今回取り上げたのは、
ビニ本界隈ではかなり有名な作品だと思います。
私は、
本作をずっと見てみたいと思い続けており、
念願かなって購入できたのは、
比較的最近のことでした。
見たことがないのに、
なぜ存在を知っていたのかといいますと、
当時のエロ本で紹介されていたからです。
表紙カットで、
和式便所のなかから顔を出し、
お姉さんのおしっこを口で受け止めているのは中野D児氏です。
中野D児氏は、
私が毎月買っていた「ボディプレス」の二代目編集長でしたし、
当時よく見ていたエロ本で、
取り上げられていることが多かったので、
出演作や、
監督作品に注目するようになりました。
「ビニ本大全集」(昭和57年10月5日発行 東京三世社)に、
本作のことについて語った、中野D児氏のインタビューが掲載されています。
おしっこを飲んだことについての感想も語っていて、
“もー真っ黄っ黄ですよ(笑)。
あれは美味しくないです。とってもニガいものです。
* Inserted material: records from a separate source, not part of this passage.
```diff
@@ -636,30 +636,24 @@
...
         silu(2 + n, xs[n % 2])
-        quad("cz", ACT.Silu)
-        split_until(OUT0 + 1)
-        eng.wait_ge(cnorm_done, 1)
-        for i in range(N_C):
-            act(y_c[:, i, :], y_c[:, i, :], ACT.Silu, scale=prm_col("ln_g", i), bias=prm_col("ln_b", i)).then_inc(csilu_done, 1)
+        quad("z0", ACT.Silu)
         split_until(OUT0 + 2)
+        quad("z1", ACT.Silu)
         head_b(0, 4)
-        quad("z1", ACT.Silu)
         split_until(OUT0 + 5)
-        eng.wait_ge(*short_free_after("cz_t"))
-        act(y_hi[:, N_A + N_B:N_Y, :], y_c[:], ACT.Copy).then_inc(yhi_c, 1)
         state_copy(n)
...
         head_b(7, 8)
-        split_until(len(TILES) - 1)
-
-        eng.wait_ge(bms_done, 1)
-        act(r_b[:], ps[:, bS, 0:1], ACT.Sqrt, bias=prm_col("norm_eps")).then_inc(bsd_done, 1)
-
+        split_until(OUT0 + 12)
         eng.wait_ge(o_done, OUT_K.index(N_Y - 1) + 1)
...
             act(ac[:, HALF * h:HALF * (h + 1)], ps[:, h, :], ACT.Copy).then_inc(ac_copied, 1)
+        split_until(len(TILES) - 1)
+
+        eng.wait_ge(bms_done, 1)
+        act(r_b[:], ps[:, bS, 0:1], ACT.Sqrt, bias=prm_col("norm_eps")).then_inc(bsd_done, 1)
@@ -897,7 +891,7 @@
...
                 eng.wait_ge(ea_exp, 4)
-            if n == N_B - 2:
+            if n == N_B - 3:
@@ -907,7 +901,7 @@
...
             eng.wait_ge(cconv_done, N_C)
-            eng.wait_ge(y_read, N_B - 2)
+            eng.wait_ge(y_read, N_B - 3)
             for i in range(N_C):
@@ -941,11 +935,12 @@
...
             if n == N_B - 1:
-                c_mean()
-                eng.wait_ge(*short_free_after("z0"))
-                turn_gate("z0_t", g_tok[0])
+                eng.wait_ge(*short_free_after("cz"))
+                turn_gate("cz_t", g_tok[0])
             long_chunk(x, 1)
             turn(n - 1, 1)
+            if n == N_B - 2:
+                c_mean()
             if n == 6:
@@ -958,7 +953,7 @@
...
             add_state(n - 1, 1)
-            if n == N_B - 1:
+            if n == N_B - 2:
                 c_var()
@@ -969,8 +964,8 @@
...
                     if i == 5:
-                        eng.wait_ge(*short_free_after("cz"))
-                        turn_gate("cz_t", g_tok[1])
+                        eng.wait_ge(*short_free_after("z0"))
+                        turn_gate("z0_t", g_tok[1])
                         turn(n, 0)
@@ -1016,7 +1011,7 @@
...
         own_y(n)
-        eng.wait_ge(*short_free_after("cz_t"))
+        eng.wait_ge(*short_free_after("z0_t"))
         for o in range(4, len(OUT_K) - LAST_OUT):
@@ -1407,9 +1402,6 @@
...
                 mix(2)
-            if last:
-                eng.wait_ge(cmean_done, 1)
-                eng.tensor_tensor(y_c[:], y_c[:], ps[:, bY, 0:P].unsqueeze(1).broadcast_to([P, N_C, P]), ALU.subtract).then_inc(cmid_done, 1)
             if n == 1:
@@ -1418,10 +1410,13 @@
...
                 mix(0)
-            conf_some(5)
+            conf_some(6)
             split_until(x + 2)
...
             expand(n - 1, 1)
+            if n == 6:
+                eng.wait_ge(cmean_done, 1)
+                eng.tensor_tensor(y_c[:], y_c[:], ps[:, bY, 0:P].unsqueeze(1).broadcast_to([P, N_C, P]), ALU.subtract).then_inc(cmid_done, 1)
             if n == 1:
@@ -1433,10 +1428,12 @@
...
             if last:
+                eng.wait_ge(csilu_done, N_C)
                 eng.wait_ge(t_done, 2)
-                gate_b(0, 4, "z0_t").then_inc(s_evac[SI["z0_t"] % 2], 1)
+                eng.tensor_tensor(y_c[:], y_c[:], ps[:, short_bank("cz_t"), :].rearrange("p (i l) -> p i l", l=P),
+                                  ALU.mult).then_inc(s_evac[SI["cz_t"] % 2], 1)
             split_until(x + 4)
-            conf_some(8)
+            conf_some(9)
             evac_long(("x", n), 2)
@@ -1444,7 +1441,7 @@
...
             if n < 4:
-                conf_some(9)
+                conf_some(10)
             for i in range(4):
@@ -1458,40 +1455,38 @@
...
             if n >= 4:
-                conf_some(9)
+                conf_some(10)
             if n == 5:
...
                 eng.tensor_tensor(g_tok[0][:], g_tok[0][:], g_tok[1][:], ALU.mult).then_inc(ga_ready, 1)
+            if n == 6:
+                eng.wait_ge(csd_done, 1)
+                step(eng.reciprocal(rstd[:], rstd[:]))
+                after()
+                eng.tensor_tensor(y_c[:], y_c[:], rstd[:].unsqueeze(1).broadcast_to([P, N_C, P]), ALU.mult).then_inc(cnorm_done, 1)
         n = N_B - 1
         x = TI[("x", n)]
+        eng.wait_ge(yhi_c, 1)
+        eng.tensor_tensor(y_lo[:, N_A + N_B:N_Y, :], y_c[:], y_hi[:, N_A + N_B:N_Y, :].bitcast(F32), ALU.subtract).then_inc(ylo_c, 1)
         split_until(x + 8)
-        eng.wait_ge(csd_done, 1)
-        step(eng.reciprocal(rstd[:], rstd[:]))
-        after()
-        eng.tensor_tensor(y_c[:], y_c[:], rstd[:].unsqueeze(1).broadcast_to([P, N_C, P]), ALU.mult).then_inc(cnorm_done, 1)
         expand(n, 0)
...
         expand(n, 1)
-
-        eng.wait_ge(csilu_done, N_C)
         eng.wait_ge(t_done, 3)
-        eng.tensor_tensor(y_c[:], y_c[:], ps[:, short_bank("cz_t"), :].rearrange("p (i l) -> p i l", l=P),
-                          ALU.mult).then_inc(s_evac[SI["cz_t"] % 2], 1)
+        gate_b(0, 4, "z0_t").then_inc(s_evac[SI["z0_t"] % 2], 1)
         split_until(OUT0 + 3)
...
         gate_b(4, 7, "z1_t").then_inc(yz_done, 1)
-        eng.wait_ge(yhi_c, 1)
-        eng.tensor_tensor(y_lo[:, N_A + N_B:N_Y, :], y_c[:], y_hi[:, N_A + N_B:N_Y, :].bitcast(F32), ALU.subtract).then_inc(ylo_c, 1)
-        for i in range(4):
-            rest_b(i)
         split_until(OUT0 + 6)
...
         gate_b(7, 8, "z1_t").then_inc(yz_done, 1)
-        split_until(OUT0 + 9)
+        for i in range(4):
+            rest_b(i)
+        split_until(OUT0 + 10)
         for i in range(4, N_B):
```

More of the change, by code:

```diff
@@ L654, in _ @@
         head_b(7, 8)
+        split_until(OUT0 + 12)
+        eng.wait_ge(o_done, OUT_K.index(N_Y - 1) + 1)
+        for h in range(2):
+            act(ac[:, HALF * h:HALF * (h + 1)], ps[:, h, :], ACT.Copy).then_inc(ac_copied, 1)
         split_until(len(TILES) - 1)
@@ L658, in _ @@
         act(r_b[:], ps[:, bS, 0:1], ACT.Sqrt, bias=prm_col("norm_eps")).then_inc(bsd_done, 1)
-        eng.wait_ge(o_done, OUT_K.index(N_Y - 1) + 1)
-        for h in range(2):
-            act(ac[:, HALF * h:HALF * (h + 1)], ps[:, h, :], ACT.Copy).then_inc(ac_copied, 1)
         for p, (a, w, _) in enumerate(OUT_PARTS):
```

”とのこと。
また、
「アダルトビデオ10年史」(平成3年3月15日発行 東京三世社)には、
“自叙伝”なるものを中野D児氏本人が書いているのですが、
そのなかに、
モデルは林ユミで、
また、このとき中野D児氏がもらったギャラが1万5千円という話も出てきます。
ひとつの作品の舞台裏や、
出演者のインタビューなどを交えて、
満喫できるのは、
エロ本のマニアならではということで、
とても嬉しいです。
というわけで、
本作の内容ですが、
後半の数ページ以外は、
モデルさんの放尿と、
口をあけて受ける中野D児氏のカットが続きます。
放尿シーンはかなり丁寧に撮影されていて、
おしっこの放物線が、
ひとつのつながりになってなく、
大小さまざまな雫の集合体ということがよくわかります。
ちなみに、
モデルさんの股間にはスミベタが入っていて、
マンコは見えません。
そのため、
露出度は高くないものの、
飲尿のインパクトは大きく、作品はヒットしたようです。
ところで、
本作の中身の最終ページに、
アダルトビデオの広告が掲載されています。
VIP・エンタープライズの、
「ドキュメント 女子便所 Part Ⅰ」ほか、排泄モノのビデオです。
1本30000円とかなりの高額です。
発行は、VIP・エンタープライズで、
発売が群雄新社、
また通販の申し込みも、
群雄新社宛になっていました。
自販機本の版元だったエルシー企画が、
アリス出版と合併したあとで、
旧エルシーの面々が、
アリス出版を離れ、ビニ本発行のために立ち上げたのが群雄社です。
群雄社は、薔薇書房という名前でビニ本を出します。
以前に、以下の2作品を取り上げました。
ビニ本「ドキュメント 女子便所 第1集」(薔薇書房)
ビニ本「噴射!! 女子便所 シリーズ第2弾」(薔薇書房)
また、
群雄社と群雄新社はおなじ会社です。
そして、
VIP・エンタープライズはのちにVIPとなり、
いまでいうセクシー女優出演の、
一般的なアダルトビデオもリリースするのですが、
発足当時は、
群雄社発行のビニ本のカラーが強い、
排泄モノが中心でした。
ところで、
1980年代中頃のある時期、
土曜日の深夜1時、つまり日曜日の午前1時から、
ラジオ短波で「セクシーオールナイト」という番組が放送されていたのを、
このブログのどこかの記事で書きました。
番組は2時間で、
CMも流れていました。
そのうちのひとつが
VIP・エンタープライズのCMでした。
作品は女子便所モノです。
おしっこの排泄音が流れたあと、
「大人のメルヘン……ほかのビデオとひと味違うの」という女性のナレーションが流れました。
番組自体もさることながら、
強烈なCMだったのでよく覚えています。
私はイヤホンをしていつも番組をきいており、
また当時、高校生でしたので、
排泄音が下半身にビンビン響きました。
本作の広告を見て、
VIP・エンタープライズのCMを思い出したわけですが、
そうすると、
本作の発売時期は、1983年ごろだと思われます。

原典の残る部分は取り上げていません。